Decision Intelligence Platform

Rule Learner – ML Algorithms and Generated Rules

Machine Learning Algorithms. Rule Learner doesn’t limit itself to one particular ML algorithm. It has been designed to apply different ML algorithms and to accept different input/output formats.  However, the practical experience shows that two well-known ML algorithms, namely C4.5 and RIPPER, are usually the best choice to produce compact and human understandable classification rules.  The current version of Rule Learner utilized the implementation of these algorithms provided by the popular open source machine learning framework “WEKA“.  

While there are many ML algorithms and implementation tools, it’s naive to expect that one ML algorithm is an optimal choice for ALL data sets.  Experienced ML analyst know that a serious cleaning and tuning of input data is needed.  It is also to be expected that different ML algorithms may behave differently on the same data set. 

Applied ML algorithms extract classification rules from the training instances to specify the value of the learning attribute such as “Contact Lenses” in our simple example.  The generated rules will be placed in the Excel files in the folder “Modeling/rules”.
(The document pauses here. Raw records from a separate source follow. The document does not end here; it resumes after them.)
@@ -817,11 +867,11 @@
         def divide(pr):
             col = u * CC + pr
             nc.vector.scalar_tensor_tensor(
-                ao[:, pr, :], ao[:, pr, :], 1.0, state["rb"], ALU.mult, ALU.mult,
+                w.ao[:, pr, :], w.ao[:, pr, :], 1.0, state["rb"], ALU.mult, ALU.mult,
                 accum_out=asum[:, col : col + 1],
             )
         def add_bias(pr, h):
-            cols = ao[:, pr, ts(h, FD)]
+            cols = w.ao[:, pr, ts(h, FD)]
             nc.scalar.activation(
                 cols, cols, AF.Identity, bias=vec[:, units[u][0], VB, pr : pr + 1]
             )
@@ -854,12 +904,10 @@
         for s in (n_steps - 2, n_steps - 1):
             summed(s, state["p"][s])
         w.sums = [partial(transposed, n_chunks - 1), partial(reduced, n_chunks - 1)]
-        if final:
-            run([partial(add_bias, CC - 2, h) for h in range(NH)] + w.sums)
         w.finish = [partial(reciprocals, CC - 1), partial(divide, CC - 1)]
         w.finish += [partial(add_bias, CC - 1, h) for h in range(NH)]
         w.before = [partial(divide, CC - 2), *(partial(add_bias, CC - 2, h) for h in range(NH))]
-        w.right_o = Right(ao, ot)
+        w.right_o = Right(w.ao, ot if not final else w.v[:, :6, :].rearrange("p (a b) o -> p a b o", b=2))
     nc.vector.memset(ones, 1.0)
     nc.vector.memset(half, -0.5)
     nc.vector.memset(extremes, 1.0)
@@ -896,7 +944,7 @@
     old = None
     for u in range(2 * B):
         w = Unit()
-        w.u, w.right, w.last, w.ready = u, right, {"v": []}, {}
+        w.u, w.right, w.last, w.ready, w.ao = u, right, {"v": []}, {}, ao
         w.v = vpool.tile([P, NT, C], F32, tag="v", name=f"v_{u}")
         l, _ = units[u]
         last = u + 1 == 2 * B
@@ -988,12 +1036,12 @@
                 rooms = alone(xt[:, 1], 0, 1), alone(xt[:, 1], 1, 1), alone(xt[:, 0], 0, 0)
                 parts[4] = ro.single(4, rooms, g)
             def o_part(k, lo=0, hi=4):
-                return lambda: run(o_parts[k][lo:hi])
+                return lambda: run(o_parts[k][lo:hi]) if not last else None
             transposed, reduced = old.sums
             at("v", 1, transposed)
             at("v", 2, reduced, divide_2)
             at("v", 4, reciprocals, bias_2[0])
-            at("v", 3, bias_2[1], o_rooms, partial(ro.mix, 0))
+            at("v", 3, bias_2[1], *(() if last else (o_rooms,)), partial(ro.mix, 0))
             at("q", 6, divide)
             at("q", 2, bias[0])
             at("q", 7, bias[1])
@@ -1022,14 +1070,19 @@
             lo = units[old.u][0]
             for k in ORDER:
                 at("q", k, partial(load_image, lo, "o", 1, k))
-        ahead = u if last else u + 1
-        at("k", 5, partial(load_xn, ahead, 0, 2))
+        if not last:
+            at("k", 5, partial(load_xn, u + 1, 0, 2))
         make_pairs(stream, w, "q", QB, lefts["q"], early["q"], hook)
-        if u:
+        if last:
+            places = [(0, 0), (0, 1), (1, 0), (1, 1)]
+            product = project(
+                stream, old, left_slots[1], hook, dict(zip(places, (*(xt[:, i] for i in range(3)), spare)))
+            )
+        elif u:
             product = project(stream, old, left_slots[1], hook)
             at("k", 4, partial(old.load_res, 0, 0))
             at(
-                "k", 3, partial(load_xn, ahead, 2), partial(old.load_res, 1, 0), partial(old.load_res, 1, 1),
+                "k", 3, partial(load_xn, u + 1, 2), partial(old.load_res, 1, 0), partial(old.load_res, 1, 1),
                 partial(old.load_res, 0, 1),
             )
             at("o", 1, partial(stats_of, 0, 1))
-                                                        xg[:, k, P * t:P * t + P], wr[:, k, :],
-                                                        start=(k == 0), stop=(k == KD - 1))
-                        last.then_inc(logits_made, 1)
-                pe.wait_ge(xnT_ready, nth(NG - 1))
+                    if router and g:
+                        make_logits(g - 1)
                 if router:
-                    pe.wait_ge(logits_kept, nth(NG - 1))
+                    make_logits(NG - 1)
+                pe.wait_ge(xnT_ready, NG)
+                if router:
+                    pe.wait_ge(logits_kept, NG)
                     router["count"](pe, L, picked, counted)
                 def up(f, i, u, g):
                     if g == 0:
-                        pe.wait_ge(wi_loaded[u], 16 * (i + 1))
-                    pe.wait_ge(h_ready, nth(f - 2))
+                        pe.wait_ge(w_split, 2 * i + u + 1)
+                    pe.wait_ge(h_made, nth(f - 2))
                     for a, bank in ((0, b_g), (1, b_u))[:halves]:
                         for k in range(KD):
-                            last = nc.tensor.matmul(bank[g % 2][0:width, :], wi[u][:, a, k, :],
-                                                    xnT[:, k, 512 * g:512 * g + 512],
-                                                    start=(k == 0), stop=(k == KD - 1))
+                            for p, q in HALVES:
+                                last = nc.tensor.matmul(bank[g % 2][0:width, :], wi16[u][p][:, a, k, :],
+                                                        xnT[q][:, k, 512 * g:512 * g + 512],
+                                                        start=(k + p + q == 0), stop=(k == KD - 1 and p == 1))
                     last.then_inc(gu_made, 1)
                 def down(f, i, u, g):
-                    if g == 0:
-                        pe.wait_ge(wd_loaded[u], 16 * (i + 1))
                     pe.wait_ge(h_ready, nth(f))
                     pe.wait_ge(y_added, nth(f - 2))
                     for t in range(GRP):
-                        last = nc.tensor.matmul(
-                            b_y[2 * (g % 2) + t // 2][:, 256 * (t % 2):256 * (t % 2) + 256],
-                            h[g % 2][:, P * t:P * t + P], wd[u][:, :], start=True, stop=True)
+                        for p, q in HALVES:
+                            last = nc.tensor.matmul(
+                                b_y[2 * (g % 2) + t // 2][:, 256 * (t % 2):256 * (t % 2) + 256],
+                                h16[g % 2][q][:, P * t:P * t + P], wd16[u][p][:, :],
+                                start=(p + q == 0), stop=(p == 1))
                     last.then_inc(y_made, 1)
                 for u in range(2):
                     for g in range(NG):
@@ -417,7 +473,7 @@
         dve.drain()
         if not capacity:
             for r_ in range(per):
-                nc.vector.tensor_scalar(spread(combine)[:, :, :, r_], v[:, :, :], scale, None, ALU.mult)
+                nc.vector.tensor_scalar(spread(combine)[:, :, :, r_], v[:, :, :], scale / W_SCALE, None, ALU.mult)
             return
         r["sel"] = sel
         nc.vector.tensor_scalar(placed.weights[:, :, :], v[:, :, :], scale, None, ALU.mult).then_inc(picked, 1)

The file “GeneratedRulesRipper.xls” contains the following decision table in the first “ClassificationRules”, e.g.:

The second tab “ClassificationMetrics” shows more details in the format specific for the selected ML algorithm. For instance, here is the execution protocol for the RIPPER algorithm:

These statistical metrics include the expected percentages of correctly and incorrectly classified instances. These numbers already take into consideration how the learned rules will behave on the new instances, and not how they evaluate the provided training instances. OpenRules added the Average Accuracy=79.27% and the actual  numbers of correctly classified training instances (22 our of 24). You can find similar rules and metrics produced by ML algorithm C4.5 in the generated file “GeneratedRulesC45.xls“.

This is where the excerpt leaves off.